Thema: Kriegsjahr 1943. Die Nazis wollen Berlin endgültig „judenrein“ machen. Menschen werden aus ihren Häusern/Wohnungen gezerrt/geprügelt/auf der Straße verhaftet und zum Bahnhof Grunewald gebracht. Über 70.000 Juden wurden bereits aus der Hauptstadt deportiert. Im April, kurz vor dem Geburtstag „des Führers“, rollt von Gleis 17 ein Zug mit 688 Juden in Richtung Auschwitz. Zusammengepfercht in Viehwaggons, kaum Wasser, kein Essen. Alte, Junge, Kinder/Babys. Akademiker, Arbeiter, Künstler, Sportler, Hausfrauen. Arme, Reiche, Schwangere, Familien, Fremde, Freunde. Auf Hilferufe antworten die begleitenden Soldaten mit Maschinengewehr-Schüssen.
Der Film „Der letzte Zug“ handelt von der sechs Tage dauernden Reise in den Tod. Dabei beschreibt er die im Grunde unbeschreiblichen Zustände in einem dieser Waggons mit 100 Gefangenen. Unerträgliche Hitze, Durst, Hunger. Die Enge. Verzweiflung, Fassungslosigkeit, Hoffnungslosigkeit. Das Wissen um die Ausweglosigkeit. Entsetzen, Angst, Resignation. Die Kamera verlässt nur ganz selten den Waggon, bleibt ganz nah an den Menschen, die an Entkräftung sterben oder wahnsinnig werden. Das Leid verschlägt einem immerfort den Atem. Am Ende schließlich, angekommen in Auschwitz, öffnet sich die Waggontür, die Kamera blickt auf die Passagiere – und die Lebenden sind kaum mehr von den Toten zu unterscheiden.

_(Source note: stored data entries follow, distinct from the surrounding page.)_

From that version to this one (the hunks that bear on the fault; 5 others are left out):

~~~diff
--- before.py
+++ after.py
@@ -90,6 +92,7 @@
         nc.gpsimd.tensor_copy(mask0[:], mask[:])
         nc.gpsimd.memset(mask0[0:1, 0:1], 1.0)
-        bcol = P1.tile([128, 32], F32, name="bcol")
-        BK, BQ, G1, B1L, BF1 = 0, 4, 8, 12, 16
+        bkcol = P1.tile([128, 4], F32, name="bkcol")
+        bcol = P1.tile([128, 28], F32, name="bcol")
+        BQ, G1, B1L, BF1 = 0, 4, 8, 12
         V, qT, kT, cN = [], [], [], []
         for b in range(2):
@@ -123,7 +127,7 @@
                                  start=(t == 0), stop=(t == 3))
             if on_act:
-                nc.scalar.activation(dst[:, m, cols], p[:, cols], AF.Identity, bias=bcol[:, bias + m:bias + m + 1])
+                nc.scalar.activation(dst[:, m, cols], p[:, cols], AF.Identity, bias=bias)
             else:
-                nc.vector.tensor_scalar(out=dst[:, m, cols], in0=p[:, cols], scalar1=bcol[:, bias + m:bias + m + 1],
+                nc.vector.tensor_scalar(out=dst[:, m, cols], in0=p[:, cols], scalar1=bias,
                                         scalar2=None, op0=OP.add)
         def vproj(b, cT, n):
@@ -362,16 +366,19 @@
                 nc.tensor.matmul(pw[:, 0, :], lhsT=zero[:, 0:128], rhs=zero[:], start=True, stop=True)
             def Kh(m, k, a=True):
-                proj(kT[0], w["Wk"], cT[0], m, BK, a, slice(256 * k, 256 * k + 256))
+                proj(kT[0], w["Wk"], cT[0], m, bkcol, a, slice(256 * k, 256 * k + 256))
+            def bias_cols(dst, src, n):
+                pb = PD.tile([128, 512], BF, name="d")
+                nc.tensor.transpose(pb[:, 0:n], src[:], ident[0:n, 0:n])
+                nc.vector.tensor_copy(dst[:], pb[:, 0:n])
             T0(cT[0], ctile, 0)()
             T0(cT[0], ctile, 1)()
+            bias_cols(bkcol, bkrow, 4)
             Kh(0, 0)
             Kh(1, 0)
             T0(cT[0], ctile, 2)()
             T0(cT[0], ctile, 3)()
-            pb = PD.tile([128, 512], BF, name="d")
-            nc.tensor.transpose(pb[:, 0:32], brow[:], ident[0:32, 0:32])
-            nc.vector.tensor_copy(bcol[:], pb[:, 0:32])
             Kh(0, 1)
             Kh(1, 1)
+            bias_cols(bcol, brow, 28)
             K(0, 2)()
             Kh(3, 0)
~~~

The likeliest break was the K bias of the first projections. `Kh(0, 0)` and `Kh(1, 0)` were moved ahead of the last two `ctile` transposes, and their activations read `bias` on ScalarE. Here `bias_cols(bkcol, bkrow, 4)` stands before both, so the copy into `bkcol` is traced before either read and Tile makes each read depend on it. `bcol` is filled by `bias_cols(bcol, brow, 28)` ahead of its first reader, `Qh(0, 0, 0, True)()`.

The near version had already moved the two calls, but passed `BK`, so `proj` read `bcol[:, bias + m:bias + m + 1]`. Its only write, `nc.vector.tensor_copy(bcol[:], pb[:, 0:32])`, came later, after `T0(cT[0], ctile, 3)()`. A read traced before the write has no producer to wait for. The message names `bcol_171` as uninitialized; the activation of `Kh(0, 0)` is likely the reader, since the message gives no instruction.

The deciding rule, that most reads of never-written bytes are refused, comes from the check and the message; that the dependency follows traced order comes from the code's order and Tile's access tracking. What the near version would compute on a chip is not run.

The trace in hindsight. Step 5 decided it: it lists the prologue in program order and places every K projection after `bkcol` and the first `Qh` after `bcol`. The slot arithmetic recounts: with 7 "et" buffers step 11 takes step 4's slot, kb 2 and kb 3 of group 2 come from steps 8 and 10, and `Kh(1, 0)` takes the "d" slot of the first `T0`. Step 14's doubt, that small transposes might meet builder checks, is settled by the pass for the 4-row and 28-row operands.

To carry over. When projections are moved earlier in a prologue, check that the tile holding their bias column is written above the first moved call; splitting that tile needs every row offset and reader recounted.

Die Intensität der Darstellung macht den Betrachter ebenso fassungslos, geht unter die Haut, berührt direkt in Kopf und Bauch. Das Ensemble – mit u.a. Gedeon Burkhard, Lale Yavas („Adolf-Grimme“-Preisträgerin für die Hauptrolle in dem TV-Zweiteiler „Zeit der Wünsche“), Juraj Kukura, Sibel Kekilli („Gegen die Wand“), Brigitte Grothum – spielt überzeugend, ist SEHR glaubwürdig, umso mehr hier weniger die Worte und mehr die Körpersprache gefragt ist. Ein erschütternder, wichtiger, nachhaltig wirkender Film, der zu den eindrucksvollsten deutschen Produktionen der letzten Jahre zählt und unbedingt zum künftigen schulischen Film-Pflichtprogramm gehören sollte (= 4 PÖNIs).